Her chamber was narrow, neat, unobtrusive, with a long sash-window,
facing the East on the back court-yard of the house.
Cosette knew nothing of what was going on in Paris. She had not
been there on the preceding evening, and she had already retired
to her chamber when Toussaint had said:
"It appears that there is a row."
Cosette had slept only a few hours, but soundly. She had had
sweet dreams, which possibly arose from the fact that her little
bed was very white. Some one, who was Marius, had appeared to her
in the light. She awoke with the sun in her eyes, which, at first,
produced on her the effect of being a continuation of her dream.
Her first thought on emerging from this dream was a smiling one.
Cosette felt herself thoroughly reassured. Like Jean Valjean,
she had, a few hours previously, passed through that reaction
of the soul which absolutely will not hear of unhappiness.
She began to cherish hope, with all her might, without knowing why.
Then she felt a pang at her heart. It was three days since she
had seen Marius. But she said to herself that he must have received
her letter, that he knew where she was, and that he was so clever
that he would find means of reaching her.--And that certainly
to-day, and perhaps that very morning.--It was broad daylight,
but the rays of light were very horizontal; she thought that it
was very early, but that she must rise, nevertheless, in order to
receive Marius.
She felt that she could not live without Marius, and that,
consequently, that was sufficient and that Marius would come.
No objection was valid. All this was certain. It was monstrous enough
already to have suffered for three days. Marius absent three days,
this was horrible on the part of the good God. Now, this cruel
teasing from on high had been gone through with. Marius was about
to arrive, and he would bring good news.
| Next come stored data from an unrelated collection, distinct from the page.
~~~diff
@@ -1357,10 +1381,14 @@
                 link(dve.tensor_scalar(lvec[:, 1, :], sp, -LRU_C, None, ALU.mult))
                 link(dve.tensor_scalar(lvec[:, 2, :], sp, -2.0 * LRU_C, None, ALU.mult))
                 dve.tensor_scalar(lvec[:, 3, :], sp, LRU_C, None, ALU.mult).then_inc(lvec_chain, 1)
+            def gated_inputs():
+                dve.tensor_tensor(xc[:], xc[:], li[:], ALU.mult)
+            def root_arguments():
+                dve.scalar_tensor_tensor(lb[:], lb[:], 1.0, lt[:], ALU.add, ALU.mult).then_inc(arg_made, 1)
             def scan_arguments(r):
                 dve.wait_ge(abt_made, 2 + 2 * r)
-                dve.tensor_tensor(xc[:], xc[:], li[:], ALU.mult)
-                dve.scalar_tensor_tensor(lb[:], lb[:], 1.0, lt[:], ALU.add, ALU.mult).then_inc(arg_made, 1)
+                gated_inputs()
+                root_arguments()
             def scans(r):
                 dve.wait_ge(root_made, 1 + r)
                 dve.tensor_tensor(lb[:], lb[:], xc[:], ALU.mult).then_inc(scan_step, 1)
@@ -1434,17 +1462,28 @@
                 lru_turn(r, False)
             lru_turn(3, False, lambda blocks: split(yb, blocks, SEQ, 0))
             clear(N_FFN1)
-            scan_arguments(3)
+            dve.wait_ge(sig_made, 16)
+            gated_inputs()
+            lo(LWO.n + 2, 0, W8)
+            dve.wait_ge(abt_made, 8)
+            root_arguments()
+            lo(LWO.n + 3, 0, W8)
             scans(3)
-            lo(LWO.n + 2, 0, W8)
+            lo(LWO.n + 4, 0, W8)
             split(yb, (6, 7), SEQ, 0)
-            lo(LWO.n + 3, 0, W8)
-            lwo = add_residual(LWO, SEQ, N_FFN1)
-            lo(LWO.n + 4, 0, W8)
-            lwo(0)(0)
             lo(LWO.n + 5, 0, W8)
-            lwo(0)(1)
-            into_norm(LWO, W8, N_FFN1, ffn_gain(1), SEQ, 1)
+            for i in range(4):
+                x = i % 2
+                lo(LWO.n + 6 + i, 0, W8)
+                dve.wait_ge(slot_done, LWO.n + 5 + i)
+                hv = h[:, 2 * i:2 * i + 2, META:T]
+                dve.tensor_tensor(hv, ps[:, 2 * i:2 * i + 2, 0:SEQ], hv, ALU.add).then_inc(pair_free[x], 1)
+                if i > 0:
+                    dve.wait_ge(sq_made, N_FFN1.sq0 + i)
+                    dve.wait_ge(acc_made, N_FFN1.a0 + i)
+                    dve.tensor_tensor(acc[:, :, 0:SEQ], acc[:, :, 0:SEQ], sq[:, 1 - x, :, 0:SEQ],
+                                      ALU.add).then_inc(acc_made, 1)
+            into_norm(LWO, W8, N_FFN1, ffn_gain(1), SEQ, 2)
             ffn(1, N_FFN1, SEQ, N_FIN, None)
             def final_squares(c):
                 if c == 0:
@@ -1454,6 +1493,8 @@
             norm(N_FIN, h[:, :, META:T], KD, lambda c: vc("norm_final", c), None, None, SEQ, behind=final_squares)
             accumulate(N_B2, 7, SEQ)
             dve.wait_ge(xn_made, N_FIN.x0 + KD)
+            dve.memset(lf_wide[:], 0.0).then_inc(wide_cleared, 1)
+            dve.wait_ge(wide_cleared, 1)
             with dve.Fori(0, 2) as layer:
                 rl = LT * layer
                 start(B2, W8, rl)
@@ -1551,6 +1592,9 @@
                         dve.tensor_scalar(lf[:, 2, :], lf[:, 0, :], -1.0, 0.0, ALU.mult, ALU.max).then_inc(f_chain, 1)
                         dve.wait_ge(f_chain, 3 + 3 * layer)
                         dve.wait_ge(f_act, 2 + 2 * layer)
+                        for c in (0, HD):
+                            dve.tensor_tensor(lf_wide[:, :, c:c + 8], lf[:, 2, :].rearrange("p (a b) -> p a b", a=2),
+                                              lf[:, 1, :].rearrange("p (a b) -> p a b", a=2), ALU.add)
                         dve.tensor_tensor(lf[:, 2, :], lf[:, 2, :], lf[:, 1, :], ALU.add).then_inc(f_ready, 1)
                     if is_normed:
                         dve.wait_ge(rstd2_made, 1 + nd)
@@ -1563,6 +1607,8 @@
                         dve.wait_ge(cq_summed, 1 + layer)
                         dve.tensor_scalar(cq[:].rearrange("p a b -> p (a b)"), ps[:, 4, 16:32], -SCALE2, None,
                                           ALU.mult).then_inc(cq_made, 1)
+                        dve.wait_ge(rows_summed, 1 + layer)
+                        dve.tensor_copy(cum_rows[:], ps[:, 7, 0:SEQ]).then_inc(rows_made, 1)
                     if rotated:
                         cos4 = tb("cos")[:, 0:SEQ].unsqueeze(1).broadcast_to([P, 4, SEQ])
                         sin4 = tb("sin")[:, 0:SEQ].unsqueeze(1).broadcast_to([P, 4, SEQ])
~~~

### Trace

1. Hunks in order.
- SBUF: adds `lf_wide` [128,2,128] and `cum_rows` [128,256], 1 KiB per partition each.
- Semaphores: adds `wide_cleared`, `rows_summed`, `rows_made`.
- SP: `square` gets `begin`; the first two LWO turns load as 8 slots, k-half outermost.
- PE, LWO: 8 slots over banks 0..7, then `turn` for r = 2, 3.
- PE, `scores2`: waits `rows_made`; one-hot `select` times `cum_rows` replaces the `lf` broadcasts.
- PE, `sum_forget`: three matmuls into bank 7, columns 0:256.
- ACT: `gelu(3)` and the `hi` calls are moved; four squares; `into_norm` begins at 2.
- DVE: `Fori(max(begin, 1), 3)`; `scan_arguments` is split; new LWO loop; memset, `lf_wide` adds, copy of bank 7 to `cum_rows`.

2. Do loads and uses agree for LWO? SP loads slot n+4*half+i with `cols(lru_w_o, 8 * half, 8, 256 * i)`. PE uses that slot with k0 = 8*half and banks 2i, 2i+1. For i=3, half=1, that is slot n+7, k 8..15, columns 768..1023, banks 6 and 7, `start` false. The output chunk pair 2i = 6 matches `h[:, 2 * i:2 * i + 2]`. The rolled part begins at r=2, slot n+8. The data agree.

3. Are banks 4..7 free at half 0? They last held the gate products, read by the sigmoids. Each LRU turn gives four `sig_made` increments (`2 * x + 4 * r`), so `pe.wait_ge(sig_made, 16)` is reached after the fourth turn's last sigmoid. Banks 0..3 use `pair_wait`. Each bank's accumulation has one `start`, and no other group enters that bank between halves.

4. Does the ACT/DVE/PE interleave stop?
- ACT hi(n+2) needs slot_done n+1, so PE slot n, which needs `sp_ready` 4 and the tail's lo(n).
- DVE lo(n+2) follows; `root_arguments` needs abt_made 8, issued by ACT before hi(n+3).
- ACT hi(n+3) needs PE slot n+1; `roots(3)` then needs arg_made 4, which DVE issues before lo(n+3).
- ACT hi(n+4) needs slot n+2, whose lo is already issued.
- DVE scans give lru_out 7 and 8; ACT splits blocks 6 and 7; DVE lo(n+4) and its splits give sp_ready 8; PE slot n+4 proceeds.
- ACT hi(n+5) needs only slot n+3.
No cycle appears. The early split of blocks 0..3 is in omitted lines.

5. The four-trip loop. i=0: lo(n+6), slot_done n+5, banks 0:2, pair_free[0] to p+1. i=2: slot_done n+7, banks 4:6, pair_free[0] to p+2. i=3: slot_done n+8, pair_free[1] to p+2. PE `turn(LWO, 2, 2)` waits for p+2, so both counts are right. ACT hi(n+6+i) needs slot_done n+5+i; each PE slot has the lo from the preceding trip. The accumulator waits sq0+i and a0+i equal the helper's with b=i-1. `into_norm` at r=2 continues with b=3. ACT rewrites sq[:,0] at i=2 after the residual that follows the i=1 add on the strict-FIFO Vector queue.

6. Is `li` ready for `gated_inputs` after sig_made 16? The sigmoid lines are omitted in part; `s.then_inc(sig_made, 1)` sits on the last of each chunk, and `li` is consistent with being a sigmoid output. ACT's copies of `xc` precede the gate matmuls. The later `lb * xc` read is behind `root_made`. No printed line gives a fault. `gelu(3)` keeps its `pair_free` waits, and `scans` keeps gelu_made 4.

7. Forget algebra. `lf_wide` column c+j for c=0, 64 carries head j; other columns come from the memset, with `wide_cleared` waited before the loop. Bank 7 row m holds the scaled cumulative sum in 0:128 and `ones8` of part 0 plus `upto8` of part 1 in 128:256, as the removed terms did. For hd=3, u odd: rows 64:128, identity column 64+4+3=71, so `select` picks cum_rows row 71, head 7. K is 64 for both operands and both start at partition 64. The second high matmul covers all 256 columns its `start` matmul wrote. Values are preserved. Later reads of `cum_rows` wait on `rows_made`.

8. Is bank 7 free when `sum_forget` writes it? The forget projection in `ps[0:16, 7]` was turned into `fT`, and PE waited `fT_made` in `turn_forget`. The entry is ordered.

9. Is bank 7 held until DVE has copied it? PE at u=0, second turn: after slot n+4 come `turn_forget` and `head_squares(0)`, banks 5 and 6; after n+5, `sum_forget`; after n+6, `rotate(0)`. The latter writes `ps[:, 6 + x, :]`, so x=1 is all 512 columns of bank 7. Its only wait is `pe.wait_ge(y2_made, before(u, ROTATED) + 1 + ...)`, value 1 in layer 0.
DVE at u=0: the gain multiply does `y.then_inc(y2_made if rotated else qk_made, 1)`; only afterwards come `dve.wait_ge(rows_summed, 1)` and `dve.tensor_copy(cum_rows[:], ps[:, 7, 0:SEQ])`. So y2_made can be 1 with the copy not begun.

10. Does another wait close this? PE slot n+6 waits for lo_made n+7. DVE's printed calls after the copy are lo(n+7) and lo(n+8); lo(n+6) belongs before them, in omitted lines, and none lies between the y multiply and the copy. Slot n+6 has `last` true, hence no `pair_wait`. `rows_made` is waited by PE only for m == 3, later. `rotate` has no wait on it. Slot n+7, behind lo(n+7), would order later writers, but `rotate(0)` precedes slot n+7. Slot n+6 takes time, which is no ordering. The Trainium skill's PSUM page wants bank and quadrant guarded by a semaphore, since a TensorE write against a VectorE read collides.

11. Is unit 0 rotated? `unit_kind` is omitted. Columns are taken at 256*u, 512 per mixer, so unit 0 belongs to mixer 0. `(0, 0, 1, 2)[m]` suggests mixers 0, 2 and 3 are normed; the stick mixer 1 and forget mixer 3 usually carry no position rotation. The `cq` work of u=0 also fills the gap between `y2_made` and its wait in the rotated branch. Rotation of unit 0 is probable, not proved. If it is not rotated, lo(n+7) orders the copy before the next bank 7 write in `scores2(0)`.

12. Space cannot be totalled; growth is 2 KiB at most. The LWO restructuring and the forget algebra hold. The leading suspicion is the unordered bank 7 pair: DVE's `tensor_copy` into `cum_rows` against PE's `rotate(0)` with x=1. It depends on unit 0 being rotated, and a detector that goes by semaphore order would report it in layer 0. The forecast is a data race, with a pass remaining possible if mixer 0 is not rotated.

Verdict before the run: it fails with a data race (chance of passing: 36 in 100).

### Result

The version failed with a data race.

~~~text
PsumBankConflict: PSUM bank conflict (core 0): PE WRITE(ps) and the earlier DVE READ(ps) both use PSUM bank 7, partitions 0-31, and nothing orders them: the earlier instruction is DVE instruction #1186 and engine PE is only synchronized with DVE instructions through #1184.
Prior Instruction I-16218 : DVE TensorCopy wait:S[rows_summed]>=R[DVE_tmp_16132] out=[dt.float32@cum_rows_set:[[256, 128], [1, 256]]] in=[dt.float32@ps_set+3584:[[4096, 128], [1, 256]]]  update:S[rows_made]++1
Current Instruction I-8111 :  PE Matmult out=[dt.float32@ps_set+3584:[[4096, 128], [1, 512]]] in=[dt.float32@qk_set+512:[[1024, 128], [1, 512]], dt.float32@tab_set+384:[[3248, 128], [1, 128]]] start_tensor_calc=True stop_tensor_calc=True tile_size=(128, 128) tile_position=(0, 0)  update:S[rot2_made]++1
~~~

Youth is made thus;
it quickly dries its eyes; it finds sorrow useless and does not
accept it. Youth is the smile of the future in the presence of an
unknown quantity, which is itself. It is natural to it to be happy.
It seems as though its respiration were made of hope.
Moreover, Cosette could not remember what Marius had said to her
on the subject of this absence which was to last only one day,
and what explanation of it he had given her. Every one has noticed
with what nimbleness a coin which one has dropped on the ground rolls
away and hides, and with what art it renders itself undiscoverable.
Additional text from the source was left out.